┌──

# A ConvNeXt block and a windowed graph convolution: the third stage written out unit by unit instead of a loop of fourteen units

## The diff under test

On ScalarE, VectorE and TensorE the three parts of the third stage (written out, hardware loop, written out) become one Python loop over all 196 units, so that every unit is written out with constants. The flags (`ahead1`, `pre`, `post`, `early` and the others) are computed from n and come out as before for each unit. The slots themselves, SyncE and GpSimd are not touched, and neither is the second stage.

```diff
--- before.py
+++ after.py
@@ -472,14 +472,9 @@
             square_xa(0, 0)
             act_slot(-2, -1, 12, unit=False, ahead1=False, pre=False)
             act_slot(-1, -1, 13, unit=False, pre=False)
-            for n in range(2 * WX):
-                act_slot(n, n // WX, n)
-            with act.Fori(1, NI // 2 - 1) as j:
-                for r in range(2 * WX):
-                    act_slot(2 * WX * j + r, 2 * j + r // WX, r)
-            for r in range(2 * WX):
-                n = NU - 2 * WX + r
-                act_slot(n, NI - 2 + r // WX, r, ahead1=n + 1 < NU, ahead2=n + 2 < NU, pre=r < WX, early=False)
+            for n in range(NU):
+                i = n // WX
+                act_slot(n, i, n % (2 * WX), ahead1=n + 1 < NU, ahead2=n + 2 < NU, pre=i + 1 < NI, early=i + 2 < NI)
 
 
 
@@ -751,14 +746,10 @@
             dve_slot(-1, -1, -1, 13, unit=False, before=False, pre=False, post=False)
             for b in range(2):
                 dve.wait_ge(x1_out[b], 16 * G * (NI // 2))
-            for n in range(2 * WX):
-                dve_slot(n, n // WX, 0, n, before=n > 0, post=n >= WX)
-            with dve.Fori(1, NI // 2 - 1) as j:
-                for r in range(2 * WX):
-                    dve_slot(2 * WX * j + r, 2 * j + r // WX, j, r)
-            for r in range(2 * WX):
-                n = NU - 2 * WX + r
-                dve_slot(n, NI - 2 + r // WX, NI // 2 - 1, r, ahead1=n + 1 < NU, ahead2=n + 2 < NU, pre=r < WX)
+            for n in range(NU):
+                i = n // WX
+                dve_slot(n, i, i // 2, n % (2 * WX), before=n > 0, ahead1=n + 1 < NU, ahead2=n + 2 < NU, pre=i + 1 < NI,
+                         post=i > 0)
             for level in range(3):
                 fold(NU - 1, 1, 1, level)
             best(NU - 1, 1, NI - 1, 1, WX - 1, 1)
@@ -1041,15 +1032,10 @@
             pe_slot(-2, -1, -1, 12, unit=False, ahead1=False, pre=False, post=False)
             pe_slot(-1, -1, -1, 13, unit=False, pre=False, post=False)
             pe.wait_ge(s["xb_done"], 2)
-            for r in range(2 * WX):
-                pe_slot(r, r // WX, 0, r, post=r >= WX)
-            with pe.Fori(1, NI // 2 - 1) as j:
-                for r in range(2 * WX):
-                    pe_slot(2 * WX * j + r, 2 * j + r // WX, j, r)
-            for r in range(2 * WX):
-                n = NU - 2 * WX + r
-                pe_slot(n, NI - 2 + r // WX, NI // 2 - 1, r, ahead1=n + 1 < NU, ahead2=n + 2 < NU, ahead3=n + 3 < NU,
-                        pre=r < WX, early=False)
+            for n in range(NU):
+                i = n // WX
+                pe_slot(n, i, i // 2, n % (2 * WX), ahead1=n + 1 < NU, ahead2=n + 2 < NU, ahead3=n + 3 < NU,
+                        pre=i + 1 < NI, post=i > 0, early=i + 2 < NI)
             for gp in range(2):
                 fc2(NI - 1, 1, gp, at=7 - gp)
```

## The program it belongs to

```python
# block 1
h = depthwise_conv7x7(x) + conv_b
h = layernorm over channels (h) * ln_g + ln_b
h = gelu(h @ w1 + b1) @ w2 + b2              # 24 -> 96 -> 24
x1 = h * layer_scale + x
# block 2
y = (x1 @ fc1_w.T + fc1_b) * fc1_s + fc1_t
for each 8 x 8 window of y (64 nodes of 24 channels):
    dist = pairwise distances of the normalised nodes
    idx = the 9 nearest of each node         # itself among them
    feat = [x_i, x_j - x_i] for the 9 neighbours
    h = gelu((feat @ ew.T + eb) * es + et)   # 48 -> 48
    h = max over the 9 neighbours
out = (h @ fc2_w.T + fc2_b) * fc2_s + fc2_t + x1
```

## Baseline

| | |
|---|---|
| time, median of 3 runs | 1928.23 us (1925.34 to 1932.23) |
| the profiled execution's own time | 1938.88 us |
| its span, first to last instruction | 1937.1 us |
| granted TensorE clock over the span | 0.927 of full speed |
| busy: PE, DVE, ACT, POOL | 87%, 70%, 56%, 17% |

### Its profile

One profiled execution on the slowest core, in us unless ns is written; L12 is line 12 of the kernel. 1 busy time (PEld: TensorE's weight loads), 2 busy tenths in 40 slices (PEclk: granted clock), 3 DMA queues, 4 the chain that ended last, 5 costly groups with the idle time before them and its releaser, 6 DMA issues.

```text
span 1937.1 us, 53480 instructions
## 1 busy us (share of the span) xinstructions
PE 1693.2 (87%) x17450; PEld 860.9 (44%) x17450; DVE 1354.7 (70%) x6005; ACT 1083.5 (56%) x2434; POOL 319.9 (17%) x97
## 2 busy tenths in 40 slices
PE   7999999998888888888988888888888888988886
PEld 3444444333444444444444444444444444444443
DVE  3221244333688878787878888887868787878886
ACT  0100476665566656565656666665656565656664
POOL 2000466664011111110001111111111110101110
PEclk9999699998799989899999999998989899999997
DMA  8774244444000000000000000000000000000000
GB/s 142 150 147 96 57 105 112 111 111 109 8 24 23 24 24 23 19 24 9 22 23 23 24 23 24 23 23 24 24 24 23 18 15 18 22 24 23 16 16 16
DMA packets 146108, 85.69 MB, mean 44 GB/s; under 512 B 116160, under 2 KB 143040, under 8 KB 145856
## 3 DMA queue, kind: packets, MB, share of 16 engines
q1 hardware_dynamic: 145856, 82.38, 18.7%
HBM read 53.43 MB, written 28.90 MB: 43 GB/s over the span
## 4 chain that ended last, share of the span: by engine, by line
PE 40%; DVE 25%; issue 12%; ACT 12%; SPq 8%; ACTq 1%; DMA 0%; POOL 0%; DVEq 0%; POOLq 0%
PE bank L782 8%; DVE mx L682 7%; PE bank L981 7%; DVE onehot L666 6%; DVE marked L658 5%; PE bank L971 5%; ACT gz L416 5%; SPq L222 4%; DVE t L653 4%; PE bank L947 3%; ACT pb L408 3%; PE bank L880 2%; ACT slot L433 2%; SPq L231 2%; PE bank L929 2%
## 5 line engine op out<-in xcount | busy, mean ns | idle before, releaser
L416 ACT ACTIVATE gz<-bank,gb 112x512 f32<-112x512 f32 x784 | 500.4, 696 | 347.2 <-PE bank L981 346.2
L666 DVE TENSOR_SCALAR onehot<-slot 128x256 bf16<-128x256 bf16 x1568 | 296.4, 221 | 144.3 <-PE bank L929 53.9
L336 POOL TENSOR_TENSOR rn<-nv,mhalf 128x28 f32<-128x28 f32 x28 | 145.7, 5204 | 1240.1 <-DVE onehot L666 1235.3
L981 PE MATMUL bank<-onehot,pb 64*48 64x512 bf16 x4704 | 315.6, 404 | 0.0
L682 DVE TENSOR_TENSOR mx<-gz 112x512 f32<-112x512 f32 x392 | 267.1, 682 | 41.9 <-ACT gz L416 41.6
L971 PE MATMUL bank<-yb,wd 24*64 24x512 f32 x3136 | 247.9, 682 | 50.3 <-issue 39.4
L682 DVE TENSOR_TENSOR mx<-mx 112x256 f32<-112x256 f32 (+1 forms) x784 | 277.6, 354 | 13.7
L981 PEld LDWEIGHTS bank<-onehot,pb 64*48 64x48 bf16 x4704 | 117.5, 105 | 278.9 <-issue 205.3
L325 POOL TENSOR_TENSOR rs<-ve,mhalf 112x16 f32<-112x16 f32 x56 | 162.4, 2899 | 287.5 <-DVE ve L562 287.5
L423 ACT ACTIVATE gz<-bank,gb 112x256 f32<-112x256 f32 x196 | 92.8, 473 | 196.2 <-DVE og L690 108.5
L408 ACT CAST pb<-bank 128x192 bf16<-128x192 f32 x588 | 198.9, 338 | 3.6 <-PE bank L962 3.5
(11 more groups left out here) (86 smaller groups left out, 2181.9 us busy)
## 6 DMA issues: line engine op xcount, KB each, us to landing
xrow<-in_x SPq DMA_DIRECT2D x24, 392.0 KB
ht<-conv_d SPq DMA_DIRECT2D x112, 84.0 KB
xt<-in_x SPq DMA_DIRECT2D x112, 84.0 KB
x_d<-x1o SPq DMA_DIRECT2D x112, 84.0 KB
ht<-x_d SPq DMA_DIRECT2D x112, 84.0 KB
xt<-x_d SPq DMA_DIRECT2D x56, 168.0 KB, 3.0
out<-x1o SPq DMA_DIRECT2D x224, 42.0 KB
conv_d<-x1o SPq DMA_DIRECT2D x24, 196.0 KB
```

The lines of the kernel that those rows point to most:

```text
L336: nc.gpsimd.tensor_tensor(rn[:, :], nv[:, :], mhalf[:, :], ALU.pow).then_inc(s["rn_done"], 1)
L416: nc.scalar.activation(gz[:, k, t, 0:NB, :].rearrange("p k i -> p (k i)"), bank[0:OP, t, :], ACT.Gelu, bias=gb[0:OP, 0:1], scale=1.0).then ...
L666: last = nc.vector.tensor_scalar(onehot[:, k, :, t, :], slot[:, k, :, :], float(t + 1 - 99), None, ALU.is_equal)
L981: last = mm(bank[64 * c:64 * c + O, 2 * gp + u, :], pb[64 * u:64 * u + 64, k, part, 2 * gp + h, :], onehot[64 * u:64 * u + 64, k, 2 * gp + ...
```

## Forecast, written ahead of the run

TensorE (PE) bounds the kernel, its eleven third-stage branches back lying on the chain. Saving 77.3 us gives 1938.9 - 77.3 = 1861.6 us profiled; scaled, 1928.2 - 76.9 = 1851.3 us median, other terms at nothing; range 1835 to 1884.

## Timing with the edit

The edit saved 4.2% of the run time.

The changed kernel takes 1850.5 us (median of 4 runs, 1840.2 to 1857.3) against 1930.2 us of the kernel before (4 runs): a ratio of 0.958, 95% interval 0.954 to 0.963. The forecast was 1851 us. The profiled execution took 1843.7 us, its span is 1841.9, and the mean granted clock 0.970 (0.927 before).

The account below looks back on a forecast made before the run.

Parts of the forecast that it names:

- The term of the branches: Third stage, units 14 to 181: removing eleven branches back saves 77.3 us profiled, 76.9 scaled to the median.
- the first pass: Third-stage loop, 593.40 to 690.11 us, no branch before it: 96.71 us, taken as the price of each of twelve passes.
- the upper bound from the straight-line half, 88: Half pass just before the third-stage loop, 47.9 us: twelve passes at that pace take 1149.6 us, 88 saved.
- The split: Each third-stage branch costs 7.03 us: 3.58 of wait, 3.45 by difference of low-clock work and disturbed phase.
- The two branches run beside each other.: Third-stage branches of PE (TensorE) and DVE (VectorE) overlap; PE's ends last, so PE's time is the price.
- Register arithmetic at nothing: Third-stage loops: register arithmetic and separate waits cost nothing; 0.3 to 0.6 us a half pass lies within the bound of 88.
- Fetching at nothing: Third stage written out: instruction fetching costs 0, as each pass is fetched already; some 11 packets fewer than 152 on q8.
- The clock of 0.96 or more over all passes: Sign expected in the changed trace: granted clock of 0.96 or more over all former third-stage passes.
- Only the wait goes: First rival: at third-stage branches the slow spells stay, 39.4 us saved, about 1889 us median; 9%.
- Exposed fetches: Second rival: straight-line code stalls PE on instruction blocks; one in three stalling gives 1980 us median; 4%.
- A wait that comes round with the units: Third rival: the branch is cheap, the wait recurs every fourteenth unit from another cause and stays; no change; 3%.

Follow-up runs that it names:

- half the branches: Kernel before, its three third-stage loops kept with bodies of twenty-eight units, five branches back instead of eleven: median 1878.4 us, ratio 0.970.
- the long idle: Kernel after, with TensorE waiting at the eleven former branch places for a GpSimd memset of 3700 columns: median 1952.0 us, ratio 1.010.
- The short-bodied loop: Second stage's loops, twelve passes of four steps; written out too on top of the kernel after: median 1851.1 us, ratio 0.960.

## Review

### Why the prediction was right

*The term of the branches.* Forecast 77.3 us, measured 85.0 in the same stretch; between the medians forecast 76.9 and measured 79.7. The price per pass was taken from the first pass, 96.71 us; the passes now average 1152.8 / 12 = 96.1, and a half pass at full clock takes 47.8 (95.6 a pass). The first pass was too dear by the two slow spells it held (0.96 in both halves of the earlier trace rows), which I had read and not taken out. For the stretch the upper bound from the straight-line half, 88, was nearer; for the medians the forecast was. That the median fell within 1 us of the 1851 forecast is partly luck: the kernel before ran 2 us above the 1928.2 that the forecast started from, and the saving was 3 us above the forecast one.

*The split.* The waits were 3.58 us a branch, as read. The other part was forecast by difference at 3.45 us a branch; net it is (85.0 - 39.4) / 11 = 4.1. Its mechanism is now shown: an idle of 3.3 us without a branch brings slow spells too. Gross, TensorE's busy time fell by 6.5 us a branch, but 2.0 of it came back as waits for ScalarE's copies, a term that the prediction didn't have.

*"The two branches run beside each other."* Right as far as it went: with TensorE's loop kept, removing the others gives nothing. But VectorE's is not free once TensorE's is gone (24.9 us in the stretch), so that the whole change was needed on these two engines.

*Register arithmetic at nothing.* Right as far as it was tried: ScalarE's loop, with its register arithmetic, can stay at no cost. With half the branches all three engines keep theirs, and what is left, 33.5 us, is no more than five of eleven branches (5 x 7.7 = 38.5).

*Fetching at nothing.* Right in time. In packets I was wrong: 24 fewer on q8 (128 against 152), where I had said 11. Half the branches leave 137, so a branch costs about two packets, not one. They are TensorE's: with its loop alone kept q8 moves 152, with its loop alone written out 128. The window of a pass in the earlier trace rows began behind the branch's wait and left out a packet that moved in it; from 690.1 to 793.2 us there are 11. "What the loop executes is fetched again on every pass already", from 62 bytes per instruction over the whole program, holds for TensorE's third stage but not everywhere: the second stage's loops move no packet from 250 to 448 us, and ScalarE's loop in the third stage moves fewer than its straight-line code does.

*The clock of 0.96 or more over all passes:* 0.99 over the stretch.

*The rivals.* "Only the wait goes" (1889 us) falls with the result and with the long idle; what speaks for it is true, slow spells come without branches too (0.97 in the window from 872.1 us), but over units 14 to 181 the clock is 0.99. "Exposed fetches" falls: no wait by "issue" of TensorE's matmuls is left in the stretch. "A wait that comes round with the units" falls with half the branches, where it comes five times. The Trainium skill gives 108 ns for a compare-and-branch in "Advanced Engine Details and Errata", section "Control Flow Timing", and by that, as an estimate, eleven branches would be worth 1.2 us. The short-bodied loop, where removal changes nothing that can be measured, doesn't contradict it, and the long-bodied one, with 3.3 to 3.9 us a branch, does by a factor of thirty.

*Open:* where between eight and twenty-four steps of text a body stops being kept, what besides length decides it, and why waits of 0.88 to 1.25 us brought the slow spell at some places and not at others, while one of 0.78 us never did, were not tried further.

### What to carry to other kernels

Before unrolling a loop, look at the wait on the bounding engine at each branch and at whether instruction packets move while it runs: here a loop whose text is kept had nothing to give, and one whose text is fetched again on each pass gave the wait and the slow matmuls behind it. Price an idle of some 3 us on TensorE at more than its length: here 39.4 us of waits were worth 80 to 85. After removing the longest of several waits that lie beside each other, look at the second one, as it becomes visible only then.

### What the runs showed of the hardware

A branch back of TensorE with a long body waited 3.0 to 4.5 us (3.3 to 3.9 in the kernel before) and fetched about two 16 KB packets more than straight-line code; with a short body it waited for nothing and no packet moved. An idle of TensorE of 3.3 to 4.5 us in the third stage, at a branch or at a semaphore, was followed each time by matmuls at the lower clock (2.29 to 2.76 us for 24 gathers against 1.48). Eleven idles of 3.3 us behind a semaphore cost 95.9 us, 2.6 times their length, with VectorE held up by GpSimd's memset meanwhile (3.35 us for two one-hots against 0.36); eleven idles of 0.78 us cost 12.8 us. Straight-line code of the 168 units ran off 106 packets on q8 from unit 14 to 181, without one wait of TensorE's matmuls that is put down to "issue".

└──

### The task:
Lines in the data that include the word "releaser" should all be copied.

### Answer section:
One profiled execution on the slowest core, in us unless ns is written; L12 is line 12 of the kernel. 1 busy time (PEld: TensorE's weight loads), 2 busy tenths in 40 slices (PEclk: granted clock), 3 DMA queues, 4 the chain that ended last, 5 costly groups with the idle time before them and its releaser, 6 DMA issues.
## 5 line engine op out<-in xcount | busy, mean ns | idle before, releaser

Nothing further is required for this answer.